#### EXTRACTED INFORMATION ####

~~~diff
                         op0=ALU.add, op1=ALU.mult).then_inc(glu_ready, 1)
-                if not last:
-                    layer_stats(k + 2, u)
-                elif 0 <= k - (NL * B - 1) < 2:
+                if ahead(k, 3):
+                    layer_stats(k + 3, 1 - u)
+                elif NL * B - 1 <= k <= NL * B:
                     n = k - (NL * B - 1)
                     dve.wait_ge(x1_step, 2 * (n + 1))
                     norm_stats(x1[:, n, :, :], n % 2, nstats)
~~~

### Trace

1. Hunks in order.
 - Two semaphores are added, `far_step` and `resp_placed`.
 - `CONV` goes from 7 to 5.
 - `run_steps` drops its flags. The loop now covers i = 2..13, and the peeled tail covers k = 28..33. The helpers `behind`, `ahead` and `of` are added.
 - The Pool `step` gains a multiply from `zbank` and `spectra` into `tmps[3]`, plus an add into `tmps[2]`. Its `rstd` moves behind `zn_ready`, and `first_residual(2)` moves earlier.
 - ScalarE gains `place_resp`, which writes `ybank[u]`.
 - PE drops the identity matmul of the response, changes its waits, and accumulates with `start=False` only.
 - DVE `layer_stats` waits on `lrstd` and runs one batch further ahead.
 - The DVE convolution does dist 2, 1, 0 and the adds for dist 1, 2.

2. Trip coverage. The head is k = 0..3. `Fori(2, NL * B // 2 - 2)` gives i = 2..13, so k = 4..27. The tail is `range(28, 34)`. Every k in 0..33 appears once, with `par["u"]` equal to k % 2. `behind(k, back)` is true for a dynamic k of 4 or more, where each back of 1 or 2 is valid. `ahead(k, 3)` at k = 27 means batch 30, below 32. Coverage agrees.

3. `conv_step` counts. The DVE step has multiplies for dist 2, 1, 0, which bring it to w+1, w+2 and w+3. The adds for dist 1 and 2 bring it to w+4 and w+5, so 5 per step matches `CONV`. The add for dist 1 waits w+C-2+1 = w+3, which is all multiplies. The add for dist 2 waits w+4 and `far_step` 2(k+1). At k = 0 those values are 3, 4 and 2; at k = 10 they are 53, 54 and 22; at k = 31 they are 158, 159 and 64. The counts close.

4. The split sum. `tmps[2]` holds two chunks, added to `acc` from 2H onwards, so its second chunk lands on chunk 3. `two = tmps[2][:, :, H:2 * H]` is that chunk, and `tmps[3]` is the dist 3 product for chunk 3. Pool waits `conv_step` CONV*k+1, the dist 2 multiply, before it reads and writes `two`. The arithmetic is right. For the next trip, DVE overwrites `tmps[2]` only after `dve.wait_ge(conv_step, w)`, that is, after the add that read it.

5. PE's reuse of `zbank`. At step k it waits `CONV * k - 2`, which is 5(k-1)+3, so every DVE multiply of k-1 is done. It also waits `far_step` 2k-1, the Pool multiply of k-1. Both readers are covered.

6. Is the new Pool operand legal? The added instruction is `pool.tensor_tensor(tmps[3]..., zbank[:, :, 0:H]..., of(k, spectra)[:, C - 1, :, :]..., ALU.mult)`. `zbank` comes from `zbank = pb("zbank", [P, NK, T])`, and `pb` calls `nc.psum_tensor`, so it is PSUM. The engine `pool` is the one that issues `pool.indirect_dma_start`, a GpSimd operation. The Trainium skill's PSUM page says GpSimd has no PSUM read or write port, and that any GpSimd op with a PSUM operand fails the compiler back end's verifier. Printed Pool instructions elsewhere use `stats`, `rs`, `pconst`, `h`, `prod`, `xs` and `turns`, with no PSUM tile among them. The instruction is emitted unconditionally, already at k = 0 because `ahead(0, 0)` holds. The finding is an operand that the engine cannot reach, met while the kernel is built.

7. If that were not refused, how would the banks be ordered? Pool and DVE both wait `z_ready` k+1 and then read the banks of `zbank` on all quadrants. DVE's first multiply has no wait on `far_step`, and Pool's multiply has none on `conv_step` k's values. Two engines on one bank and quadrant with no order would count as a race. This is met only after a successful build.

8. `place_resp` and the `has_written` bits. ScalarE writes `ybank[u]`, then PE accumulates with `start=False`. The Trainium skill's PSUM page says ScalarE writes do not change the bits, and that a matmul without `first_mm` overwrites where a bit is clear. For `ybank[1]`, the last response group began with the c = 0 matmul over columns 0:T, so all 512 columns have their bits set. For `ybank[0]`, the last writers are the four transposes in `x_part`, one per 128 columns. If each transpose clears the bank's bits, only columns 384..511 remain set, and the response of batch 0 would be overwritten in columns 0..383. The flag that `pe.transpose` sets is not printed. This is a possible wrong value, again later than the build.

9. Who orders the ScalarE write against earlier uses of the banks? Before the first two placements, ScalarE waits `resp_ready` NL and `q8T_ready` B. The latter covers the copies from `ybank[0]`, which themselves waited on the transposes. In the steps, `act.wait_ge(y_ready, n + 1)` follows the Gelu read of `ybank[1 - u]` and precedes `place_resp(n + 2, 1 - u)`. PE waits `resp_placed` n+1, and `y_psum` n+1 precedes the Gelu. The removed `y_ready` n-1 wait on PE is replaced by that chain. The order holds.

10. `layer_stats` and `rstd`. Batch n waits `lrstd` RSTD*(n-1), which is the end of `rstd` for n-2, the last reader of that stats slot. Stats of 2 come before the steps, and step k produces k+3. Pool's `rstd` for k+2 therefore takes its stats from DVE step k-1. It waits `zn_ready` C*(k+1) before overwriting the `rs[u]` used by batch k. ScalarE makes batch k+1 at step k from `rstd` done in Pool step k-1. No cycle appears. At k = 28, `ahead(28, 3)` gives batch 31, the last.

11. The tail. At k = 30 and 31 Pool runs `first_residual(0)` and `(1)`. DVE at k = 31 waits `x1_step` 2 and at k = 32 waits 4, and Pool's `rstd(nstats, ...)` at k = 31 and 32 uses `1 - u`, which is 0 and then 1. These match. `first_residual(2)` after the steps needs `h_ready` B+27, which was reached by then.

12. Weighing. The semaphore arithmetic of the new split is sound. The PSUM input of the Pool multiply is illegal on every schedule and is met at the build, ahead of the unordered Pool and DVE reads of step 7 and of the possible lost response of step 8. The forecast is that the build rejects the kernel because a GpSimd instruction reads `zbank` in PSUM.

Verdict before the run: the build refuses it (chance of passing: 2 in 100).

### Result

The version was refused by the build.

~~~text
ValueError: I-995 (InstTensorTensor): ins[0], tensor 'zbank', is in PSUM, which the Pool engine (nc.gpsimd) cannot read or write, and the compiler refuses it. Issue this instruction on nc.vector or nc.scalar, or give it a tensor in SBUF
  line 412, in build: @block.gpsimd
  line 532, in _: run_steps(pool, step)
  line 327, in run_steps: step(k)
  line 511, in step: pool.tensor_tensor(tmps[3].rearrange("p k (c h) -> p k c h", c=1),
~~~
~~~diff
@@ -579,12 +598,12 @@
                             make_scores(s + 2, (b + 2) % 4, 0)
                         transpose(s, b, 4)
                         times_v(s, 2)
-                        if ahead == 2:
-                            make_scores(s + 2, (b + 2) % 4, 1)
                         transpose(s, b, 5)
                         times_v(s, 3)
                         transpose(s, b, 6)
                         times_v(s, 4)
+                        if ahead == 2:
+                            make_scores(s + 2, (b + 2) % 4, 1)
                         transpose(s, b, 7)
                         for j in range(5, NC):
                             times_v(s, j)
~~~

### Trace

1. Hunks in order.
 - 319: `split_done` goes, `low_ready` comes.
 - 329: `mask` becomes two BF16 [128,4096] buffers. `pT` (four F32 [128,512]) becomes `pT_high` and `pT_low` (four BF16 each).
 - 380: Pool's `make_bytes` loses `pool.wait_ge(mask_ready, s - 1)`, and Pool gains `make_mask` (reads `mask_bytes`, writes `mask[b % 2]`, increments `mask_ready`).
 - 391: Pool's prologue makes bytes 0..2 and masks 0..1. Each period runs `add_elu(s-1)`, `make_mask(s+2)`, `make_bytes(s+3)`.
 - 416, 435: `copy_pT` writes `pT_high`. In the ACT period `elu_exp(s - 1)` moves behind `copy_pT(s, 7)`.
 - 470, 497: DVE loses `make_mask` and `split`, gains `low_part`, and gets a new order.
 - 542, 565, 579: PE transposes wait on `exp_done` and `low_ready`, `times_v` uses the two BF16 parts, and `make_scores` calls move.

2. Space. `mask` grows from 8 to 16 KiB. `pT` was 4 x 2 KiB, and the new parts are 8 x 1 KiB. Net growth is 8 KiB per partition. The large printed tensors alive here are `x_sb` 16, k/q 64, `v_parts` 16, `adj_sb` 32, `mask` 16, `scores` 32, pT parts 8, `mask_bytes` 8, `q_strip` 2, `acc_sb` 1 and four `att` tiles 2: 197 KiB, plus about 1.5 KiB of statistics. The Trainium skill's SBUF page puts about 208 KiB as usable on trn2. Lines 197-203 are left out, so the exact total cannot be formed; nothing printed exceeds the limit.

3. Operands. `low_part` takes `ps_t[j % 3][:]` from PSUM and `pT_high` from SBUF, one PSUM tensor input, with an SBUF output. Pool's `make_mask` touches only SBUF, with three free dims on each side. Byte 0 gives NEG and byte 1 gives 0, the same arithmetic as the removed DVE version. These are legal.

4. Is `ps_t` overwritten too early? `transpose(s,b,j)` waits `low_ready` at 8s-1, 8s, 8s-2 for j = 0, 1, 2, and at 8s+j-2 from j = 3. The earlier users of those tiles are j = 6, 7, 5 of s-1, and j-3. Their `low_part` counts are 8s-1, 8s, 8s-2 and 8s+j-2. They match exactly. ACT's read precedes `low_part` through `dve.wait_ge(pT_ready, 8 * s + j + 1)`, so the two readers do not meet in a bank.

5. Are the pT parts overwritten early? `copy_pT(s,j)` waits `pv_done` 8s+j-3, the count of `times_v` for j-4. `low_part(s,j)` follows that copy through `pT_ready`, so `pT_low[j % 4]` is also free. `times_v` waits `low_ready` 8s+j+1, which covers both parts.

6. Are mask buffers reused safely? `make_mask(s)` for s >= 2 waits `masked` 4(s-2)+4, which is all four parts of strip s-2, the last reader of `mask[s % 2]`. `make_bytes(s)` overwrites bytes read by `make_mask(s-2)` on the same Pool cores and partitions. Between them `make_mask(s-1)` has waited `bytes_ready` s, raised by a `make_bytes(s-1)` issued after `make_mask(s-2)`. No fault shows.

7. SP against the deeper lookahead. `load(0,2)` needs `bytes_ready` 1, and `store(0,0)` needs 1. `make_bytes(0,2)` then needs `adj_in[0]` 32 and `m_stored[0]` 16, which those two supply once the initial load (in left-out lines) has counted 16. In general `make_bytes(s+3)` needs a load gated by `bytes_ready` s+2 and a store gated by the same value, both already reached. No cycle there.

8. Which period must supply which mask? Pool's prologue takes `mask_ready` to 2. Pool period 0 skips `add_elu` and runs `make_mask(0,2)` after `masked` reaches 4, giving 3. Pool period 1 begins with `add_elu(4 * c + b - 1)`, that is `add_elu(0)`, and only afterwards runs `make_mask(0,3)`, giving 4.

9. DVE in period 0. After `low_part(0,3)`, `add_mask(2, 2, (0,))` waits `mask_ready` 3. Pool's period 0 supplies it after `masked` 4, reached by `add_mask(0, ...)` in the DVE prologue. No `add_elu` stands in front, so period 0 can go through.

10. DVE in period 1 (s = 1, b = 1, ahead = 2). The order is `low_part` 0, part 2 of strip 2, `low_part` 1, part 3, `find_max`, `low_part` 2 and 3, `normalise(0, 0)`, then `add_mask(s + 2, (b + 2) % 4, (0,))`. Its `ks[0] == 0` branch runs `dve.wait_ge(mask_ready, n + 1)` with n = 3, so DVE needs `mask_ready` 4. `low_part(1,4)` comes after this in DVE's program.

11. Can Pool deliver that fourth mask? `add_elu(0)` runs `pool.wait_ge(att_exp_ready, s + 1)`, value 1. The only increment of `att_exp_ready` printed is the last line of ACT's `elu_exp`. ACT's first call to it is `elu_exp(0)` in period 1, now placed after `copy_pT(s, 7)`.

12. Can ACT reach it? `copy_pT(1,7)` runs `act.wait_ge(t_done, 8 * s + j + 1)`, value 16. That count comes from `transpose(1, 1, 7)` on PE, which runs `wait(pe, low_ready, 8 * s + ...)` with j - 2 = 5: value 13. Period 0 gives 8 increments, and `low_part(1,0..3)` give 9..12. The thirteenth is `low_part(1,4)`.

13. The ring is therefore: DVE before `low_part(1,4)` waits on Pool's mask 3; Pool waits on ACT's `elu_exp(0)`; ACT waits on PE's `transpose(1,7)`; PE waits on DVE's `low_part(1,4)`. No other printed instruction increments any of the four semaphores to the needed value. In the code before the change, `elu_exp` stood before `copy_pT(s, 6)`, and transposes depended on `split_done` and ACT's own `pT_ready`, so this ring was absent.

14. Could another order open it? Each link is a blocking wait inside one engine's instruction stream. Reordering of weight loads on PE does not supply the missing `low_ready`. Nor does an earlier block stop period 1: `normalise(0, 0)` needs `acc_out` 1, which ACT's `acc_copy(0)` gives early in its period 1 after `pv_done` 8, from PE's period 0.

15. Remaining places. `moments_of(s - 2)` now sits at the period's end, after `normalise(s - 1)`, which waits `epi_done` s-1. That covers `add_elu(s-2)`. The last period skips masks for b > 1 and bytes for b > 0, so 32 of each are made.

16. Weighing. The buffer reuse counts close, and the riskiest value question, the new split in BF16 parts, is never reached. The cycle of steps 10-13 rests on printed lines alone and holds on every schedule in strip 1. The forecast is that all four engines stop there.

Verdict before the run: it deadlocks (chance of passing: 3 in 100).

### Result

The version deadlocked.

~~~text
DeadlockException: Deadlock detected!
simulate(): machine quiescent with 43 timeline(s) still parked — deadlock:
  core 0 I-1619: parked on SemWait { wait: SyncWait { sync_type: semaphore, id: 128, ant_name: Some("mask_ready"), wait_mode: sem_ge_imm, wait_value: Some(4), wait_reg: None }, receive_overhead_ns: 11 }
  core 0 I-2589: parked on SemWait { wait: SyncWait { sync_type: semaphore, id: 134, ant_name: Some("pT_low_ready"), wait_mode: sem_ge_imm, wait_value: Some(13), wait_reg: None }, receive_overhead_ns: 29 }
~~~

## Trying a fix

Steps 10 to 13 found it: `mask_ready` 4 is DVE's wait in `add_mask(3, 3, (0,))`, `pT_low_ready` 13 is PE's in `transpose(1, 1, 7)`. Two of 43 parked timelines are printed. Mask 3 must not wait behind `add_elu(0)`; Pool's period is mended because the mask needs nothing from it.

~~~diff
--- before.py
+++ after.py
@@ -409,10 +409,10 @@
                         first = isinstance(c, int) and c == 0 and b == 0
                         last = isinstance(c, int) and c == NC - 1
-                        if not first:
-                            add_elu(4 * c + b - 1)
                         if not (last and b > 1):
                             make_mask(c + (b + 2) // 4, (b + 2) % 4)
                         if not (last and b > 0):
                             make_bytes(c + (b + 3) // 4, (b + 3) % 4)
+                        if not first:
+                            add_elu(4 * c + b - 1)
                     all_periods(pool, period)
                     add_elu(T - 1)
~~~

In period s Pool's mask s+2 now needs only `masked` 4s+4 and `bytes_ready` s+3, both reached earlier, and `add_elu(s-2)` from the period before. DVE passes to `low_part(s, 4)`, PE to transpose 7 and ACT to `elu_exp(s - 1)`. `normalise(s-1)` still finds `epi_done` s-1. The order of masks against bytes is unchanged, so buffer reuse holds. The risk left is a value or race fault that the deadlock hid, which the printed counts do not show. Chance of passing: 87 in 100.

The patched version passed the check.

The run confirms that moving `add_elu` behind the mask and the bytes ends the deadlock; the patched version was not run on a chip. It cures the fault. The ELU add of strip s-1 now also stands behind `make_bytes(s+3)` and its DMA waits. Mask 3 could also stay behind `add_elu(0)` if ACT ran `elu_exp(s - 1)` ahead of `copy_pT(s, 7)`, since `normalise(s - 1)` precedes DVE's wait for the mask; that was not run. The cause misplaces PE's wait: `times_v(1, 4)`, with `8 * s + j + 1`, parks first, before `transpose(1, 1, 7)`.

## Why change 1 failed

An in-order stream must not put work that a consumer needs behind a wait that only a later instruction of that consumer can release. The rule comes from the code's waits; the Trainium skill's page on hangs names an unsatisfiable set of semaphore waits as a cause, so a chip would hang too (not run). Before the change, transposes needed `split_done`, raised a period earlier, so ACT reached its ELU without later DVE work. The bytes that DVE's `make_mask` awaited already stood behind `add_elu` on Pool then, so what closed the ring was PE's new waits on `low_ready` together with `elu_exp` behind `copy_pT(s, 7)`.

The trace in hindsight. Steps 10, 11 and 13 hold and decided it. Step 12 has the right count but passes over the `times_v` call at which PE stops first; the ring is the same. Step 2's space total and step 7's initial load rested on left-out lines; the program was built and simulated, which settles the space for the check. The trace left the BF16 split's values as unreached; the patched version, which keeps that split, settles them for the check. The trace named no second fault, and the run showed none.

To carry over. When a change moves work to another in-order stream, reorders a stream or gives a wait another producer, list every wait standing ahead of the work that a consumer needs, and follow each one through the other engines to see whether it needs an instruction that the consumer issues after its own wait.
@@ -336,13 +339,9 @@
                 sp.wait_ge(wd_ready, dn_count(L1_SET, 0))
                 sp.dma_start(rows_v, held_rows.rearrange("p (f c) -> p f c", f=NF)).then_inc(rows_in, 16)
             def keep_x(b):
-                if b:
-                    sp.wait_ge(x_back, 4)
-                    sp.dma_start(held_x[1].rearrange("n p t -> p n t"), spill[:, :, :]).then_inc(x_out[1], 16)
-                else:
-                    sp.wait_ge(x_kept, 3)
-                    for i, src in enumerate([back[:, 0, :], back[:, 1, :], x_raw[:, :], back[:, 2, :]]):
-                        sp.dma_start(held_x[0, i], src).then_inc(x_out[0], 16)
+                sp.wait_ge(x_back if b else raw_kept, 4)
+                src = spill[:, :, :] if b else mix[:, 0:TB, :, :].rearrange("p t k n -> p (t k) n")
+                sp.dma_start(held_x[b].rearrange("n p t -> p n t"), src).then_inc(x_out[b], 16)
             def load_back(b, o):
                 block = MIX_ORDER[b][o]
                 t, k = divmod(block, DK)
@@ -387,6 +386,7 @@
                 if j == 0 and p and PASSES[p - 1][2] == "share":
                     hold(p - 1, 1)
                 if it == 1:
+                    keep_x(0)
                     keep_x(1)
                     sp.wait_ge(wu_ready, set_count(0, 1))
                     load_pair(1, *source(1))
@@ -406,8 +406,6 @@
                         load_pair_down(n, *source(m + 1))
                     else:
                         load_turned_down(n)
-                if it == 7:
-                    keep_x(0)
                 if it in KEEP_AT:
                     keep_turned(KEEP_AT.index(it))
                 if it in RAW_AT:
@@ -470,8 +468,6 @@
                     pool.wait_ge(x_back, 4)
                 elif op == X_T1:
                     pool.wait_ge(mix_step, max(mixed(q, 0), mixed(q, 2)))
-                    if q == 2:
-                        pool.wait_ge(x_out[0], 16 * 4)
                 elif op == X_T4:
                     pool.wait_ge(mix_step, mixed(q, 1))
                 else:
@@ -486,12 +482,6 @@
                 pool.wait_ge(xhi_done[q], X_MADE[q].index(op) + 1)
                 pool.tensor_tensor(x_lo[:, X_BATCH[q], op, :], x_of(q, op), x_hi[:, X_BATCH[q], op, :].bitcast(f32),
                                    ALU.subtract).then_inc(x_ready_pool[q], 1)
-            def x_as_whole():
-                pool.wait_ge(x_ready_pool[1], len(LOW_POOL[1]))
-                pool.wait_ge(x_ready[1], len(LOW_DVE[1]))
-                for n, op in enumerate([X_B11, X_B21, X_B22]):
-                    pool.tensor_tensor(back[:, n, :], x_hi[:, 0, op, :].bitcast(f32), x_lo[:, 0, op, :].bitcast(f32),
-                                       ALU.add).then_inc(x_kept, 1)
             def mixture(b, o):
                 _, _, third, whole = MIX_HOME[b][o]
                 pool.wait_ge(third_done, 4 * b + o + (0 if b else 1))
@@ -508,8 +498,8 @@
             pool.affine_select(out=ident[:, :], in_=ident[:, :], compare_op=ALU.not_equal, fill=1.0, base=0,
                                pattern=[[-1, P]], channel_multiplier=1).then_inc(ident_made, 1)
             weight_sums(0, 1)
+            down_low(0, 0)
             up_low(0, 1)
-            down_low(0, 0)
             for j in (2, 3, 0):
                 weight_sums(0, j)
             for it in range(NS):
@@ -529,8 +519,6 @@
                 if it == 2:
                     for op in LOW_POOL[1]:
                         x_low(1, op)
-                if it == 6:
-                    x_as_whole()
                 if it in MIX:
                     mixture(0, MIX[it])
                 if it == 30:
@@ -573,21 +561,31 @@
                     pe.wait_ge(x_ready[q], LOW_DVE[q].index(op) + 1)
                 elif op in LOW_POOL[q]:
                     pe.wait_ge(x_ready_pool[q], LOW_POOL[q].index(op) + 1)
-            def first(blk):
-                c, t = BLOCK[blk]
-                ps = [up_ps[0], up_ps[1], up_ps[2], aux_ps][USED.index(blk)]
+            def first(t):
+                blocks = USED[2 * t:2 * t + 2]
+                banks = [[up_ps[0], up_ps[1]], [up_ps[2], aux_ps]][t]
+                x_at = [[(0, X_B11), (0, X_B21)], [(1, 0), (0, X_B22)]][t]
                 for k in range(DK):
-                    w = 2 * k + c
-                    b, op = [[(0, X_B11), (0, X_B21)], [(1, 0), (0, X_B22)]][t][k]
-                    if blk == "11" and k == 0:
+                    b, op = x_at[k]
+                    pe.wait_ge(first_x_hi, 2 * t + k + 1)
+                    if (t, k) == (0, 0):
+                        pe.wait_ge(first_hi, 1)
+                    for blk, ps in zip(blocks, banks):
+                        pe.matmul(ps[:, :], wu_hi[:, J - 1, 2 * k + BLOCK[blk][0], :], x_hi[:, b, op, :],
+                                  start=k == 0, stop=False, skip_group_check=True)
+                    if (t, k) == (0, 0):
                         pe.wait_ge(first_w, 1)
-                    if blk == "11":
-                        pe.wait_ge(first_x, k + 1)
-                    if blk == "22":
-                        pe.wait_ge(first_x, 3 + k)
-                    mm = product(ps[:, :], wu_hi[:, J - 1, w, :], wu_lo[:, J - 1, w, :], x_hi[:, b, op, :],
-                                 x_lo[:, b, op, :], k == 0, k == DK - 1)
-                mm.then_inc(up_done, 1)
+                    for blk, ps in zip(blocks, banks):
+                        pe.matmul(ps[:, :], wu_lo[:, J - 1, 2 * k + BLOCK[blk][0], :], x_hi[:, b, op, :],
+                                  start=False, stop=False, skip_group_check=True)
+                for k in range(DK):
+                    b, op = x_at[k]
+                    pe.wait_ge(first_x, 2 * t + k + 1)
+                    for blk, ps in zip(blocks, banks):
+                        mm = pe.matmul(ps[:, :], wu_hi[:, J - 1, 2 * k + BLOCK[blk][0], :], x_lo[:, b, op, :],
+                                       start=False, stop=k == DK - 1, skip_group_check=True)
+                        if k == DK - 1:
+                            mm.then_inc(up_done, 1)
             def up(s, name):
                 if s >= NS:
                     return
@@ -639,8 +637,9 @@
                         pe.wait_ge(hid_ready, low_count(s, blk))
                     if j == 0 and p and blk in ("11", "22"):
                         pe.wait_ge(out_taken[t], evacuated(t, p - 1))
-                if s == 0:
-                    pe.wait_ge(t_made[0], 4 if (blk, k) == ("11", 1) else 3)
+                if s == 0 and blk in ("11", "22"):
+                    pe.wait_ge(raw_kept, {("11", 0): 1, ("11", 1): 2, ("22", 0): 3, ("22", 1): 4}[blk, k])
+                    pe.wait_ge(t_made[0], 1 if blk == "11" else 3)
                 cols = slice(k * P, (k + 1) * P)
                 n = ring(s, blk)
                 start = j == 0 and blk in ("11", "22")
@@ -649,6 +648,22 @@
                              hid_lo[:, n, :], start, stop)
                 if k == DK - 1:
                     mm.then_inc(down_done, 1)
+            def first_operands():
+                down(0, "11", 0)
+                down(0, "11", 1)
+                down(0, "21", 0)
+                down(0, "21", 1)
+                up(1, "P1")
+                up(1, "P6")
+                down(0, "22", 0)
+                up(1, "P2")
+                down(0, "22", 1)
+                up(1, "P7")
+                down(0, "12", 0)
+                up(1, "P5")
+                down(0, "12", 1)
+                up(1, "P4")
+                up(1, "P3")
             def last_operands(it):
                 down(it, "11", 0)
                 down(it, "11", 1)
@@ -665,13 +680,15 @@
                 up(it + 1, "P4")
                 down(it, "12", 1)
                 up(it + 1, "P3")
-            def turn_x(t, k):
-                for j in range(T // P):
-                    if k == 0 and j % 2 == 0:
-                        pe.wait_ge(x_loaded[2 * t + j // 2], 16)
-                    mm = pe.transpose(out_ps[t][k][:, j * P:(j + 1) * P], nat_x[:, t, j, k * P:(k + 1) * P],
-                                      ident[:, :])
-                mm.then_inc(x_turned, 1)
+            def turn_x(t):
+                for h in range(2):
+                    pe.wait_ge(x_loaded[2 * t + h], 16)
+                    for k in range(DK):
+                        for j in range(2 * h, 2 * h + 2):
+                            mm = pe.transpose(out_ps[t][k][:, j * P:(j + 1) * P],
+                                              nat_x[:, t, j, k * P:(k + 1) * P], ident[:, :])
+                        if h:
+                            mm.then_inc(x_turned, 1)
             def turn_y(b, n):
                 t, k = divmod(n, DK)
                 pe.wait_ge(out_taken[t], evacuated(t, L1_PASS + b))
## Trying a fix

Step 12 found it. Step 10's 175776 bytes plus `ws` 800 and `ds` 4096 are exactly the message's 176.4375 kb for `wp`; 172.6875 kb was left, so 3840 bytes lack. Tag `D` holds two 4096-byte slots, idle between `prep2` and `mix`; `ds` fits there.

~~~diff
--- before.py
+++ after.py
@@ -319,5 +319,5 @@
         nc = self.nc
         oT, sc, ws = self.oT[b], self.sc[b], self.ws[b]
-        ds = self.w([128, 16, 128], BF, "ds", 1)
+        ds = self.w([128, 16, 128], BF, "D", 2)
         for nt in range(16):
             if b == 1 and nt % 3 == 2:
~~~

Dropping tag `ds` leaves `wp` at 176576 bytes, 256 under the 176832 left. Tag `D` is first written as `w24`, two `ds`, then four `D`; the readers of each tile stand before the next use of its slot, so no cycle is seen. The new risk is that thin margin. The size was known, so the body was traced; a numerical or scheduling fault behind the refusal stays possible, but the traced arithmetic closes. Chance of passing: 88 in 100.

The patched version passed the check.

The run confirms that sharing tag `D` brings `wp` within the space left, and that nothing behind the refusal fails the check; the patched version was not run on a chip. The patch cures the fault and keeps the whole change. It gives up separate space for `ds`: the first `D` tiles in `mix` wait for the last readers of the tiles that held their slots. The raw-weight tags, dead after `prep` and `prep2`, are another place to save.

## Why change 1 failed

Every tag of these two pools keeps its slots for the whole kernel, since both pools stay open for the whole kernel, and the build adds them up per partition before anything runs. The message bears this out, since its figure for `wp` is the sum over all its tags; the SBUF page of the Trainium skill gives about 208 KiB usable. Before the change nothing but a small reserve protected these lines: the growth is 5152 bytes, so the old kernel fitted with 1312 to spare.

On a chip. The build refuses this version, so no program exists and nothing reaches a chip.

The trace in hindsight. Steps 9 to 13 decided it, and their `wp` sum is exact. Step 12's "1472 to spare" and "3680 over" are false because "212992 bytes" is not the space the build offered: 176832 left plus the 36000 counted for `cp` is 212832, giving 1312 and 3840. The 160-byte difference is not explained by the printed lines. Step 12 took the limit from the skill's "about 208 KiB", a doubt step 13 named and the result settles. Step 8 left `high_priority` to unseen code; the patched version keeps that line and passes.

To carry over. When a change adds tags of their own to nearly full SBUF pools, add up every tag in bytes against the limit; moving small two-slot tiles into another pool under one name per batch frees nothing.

####

WORK TASK -> Please copy out every line in the listing that has the string "semaphores".

SOLVED PROBLEM ->
 - Two semaphores are added, `far_step` and `resp_placed`.
13. The ring is therefore: DVE before `low_part(1,4)` waits on Pool's mask 3; Pool waits on ACT's `elu_exp(0)`; ACT waits on PE's `transpose(1,7)`; PE waits on DVE's `low_part(1,4)`. No other printed instruction increments any of the four semaphores to the needed value. In the code before the change, `elu_exp` stood before `copy_pT(s, 6)`, and transposes depended on `split_done` and ACT's own `pT_ready`, so this ring was absent.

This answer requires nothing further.